New Barnyard Bees, Queen Introduction

3 Queens were receive from Barnyard bees on May 1. These bees were kept in the cages and put into the queen-less hives. The hives were accepting of the new queen (003) except for hive, (002). We will see if anything changes in the next 48 hours.

Grow Gather New Queen

The pine hive at Grow Gather was determined to be queen less for an unknown reason. I took a queen from the active colony (002) and introduced this queen to the pine hive. Hive (002) is now queen less and ready for the queens from Barnyard bees.

Grow Gather Inspections

A group of interested future bee keepers was introduced to the 5 hives up on the roof of GG. The experience was treated as a teaching moment and maybe we will have some long term volunteers. However we learned that the Orange hive is indeed missing its queen. The queen must have not come back from a mating flight. I assumed that while the NUC did not have eggs, that the queen was mated. That assumption was incorrect. Next time we will wait until there are eggs before moving.

The Pine hive which was the swarm catch from Officer Ed’s property also had bad news. The Queen was missing along with several worker bees. On one of the frames were a few queen cells being drawn out. So the assumption is that the queen laid a few eggs then swarmed out of the hive with half the workers. The queen may need to be anchored in place a few more days before releasing. However, this queen was in the hive laying for approximately 5 days before absconding.

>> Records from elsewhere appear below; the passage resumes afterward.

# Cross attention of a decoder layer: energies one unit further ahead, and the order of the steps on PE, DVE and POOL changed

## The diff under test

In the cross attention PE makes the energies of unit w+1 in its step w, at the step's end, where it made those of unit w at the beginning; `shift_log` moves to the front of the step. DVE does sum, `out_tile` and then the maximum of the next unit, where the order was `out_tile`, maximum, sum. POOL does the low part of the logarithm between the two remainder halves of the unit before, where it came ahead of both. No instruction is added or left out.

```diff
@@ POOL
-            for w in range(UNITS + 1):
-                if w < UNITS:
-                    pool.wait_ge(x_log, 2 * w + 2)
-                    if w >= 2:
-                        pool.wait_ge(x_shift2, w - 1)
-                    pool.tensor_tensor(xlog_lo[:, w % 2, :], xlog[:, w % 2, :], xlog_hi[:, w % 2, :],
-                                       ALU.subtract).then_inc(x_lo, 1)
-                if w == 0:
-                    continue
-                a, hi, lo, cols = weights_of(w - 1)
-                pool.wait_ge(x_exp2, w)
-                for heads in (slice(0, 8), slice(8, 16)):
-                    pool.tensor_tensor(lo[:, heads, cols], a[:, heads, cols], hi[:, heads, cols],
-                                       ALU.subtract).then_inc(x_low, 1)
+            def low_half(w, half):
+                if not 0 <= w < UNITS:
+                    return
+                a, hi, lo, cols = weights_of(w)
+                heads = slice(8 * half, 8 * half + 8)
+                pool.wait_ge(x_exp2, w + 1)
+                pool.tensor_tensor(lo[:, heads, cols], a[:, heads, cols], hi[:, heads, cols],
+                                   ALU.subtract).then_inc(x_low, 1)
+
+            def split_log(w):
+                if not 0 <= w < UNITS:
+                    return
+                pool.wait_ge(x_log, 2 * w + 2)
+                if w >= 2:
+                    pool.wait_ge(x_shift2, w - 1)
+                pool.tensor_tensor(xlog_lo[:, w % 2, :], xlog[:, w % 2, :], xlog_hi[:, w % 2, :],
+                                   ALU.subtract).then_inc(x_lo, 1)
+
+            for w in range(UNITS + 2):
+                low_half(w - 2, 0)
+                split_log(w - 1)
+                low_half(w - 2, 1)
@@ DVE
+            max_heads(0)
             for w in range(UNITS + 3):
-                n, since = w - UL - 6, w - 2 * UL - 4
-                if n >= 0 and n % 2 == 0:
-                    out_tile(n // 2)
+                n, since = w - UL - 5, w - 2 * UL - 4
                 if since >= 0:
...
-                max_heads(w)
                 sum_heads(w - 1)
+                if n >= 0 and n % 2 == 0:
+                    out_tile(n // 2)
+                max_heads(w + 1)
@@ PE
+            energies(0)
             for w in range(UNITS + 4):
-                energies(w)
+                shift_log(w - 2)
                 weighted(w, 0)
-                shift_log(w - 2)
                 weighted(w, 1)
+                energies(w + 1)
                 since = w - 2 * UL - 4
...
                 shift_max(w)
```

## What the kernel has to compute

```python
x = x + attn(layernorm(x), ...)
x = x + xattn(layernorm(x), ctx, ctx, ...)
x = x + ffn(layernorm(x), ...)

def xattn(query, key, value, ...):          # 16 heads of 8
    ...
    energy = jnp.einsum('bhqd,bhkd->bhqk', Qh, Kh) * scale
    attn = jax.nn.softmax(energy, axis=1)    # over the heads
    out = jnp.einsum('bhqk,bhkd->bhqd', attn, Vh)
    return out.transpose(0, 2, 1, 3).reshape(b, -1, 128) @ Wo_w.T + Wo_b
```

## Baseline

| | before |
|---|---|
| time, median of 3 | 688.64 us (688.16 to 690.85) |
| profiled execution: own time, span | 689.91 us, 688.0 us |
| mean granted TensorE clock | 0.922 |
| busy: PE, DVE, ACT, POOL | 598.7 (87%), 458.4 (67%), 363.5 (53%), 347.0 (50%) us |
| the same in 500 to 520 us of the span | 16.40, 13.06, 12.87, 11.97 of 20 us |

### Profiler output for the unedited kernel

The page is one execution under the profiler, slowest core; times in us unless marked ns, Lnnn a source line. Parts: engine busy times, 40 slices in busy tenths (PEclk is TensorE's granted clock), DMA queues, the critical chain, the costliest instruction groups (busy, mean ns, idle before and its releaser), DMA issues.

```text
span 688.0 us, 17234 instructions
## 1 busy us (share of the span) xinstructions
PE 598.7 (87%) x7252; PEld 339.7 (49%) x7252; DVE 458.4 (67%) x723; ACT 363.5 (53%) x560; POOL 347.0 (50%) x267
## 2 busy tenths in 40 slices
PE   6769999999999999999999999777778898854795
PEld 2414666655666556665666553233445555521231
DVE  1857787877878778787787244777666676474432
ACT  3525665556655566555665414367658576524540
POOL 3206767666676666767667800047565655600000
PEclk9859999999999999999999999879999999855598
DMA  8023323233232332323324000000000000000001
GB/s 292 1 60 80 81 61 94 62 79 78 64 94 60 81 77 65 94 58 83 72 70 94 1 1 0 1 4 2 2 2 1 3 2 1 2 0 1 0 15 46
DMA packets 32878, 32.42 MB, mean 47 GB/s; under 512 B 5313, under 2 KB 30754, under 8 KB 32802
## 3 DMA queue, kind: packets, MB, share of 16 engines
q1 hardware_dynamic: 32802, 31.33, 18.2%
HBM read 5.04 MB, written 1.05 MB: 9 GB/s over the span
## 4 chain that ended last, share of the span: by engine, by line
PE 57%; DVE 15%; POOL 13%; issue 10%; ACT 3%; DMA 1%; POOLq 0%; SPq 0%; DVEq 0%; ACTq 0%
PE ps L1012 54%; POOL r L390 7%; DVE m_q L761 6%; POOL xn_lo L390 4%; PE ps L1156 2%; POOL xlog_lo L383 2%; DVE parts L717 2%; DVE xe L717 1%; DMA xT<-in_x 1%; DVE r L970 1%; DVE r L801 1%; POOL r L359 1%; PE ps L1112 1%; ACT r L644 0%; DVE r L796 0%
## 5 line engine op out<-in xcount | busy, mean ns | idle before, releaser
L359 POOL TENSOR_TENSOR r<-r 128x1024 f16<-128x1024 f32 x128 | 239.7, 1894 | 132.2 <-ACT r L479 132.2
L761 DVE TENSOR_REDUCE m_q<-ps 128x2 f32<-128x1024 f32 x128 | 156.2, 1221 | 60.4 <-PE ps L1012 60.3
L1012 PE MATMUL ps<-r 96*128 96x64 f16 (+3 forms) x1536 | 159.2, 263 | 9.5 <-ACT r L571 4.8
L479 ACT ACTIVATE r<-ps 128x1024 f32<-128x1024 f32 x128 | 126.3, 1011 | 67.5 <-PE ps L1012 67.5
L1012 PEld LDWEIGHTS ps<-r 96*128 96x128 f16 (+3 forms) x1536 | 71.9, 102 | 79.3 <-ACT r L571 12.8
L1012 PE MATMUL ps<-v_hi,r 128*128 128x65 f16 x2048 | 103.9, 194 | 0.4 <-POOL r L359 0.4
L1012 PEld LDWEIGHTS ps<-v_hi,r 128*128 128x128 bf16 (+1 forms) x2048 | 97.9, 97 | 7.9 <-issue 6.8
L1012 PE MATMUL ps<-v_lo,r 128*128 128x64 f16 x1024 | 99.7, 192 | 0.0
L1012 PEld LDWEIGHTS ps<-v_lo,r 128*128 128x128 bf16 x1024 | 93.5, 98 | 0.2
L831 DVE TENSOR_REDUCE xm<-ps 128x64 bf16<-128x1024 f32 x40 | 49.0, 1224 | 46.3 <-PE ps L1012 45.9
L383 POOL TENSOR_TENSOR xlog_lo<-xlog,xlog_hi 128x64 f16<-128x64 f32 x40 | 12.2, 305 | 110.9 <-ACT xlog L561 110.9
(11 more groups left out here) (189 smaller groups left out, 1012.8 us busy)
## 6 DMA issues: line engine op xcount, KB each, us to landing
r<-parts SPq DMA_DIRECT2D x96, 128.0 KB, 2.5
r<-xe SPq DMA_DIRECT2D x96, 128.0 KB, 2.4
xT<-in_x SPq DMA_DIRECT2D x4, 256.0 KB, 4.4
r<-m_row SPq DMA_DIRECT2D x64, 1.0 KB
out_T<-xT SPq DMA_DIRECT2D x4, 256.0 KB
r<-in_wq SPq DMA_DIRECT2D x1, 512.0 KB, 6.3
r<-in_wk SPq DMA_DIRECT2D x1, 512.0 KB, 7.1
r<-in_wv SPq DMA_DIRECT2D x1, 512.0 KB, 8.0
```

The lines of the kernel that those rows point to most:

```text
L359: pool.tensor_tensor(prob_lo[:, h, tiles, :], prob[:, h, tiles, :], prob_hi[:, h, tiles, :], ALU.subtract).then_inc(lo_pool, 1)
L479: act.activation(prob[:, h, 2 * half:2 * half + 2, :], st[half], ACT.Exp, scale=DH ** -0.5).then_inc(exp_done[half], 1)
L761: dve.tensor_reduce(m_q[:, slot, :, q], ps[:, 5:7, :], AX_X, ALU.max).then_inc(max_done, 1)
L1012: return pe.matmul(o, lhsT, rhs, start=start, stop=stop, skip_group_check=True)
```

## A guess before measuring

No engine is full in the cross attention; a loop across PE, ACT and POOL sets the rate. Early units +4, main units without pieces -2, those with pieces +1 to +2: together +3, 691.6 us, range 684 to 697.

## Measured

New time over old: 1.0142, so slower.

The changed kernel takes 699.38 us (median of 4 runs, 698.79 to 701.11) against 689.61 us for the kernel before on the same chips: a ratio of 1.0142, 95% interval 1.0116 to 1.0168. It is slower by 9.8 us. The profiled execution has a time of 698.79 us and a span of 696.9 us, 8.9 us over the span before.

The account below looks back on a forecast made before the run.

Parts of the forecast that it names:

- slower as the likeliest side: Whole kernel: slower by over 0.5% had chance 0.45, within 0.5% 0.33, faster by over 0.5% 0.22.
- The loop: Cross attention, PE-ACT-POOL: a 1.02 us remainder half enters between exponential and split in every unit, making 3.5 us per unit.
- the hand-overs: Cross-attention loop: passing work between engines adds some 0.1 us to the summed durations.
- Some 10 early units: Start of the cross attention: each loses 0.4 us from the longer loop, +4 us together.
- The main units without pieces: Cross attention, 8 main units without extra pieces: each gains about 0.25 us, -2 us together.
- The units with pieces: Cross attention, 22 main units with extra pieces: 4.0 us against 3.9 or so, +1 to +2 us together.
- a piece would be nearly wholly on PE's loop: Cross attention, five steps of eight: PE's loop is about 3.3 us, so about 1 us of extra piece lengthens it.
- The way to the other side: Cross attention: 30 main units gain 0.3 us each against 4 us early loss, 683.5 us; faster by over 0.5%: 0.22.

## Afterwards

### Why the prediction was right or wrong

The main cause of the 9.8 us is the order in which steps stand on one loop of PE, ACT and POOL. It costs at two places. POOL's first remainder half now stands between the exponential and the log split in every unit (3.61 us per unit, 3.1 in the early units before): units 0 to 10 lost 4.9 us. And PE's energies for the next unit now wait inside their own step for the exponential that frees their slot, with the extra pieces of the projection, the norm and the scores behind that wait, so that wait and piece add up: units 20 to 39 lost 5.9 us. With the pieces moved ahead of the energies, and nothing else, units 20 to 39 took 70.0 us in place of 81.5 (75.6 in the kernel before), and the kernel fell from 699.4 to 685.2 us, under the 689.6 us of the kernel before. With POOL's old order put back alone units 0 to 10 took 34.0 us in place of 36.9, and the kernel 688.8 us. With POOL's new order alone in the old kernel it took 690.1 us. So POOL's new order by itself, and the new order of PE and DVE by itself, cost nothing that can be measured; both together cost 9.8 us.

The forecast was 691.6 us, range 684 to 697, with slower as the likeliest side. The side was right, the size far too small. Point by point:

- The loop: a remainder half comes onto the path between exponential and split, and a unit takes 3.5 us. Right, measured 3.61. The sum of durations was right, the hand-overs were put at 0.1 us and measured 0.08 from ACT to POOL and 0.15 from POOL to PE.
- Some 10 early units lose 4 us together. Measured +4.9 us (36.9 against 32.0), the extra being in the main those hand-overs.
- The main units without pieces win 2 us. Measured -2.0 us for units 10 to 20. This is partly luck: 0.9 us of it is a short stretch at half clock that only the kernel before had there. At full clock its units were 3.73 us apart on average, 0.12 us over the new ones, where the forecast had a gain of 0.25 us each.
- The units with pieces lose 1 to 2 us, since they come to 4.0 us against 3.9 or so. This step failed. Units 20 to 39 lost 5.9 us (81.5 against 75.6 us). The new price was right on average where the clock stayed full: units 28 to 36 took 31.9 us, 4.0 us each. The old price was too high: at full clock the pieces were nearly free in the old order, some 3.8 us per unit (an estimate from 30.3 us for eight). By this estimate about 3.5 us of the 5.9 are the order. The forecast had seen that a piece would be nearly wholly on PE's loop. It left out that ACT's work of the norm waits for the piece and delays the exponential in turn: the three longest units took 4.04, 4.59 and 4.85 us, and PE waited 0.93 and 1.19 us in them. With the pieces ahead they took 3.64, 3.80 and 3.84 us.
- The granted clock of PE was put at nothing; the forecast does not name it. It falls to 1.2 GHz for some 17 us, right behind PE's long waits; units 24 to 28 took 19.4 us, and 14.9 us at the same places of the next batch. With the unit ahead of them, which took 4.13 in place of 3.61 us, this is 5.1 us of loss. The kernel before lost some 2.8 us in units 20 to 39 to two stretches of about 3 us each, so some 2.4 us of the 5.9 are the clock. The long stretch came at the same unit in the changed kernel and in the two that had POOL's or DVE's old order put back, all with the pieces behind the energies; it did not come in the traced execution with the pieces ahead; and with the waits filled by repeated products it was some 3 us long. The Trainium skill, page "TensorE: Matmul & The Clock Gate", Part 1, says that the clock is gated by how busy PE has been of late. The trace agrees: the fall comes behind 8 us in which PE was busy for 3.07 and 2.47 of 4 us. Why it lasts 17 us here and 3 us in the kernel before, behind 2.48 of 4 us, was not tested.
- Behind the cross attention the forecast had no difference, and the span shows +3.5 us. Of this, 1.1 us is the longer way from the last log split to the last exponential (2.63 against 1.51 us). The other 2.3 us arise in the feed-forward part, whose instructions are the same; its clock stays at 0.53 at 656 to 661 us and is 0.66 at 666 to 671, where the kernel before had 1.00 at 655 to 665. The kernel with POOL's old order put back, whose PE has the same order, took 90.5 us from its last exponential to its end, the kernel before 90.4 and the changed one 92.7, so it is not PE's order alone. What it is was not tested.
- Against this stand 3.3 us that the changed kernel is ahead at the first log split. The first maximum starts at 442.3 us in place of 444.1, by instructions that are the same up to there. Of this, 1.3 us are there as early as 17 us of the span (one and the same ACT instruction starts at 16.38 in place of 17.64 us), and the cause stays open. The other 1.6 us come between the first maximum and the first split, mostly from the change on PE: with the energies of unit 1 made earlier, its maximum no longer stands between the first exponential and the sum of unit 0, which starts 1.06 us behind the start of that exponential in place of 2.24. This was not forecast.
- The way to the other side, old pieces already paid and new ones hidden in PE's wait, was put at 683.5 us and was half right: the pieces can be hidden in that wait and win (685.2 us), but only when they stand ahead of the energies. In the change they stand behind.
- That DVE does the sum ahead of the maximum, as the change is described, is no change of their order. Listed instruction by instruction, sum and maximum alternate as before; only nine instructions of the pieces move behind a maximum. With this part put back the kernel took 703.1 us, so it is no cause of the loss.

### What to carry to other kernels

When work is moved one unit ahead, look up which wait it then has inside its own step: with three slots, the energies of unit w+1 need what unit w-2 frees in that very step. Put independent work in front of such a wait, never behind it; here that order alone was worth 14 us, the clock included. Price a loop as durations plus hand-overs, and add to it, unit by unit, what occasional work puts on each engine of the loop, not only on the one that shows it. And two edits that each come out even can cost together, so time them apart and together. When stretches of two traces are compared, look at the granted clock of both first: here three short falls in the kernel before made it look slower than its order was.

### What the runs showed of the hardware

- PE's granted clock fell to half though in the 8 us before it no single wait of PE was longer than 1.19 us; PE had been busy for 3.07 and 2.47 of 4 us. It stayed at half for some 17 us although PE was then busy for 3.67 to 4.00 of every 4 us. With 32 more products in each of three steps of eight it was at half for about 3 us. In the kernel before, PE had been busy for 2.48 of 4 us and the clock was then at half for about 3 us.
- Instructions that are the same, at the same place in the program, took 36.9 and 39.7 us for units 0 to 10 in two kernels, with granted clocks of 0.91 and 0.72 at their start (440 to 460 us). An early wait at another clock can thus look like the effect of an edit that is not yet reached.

Hive Inspections and Split

Corona property hives were opened and inspected. Hive (028 – 029) continues to be a huge producer and still showing no signs of swarming. We do need to perform a more through inspection of the lower box to make sure no swarm cells are being built. A split was made with 3 frames of resources and brood, split (003). The honey super was added to give the bees something to do as nectar is now coming into the hive at a good rate and I would like to keep the brood cells open.

Note: one frame of about half eggs were moved over to GG roof into the Orange hive. We will check this hive to see if they are making queen cells (I could not find the queen in Orange Hive and was tired of looking).

Split (001) was opened and inspected. No eggs were sen yet however the queen looks good and should be laying any day now.

Campus Inspections

Campus hives were inspected. Hive (018) was opened. The colony is queenright and has good numbers. This queen was a direct queen split from Officer Ed’s colony. This queen is an established and high producing queen. I opened up the honey super for this colony, early.

Bad news on the Woody’s pond hive. This hive immediately shows lower numbers of bees than I would expect. And the queen is missing. I can see one emergency queen cell on a frame. The possibility of this colony swarming is extremely low. The most likely possibility is that the queen died in the last major frost that we had. This is extremely unfortunate as this colony was a first generation Wild CA colony. This colony was my best and high production Wild CA colony to date. Maybe the replacement queen will be as good?

Hive Inspections

Officer Ed’s hives were inspected once again. The last inspection produced 2 splits with queens. Leaving behind 2 shallow boxes full of bees and a couple of unhatched capped queen cells. It looks like a new queen has emerged and a earlier queen may have smarmed since our last inspection.

While there are still a considerable number of bees, the activity is much lesser and the Queen is clearly unmated. No other unemerged queen cells were seen. This may be the last of the swarming for now. The upper 3rd shallow brood chamber was opened to the bees. This hive does not have a queen excluder.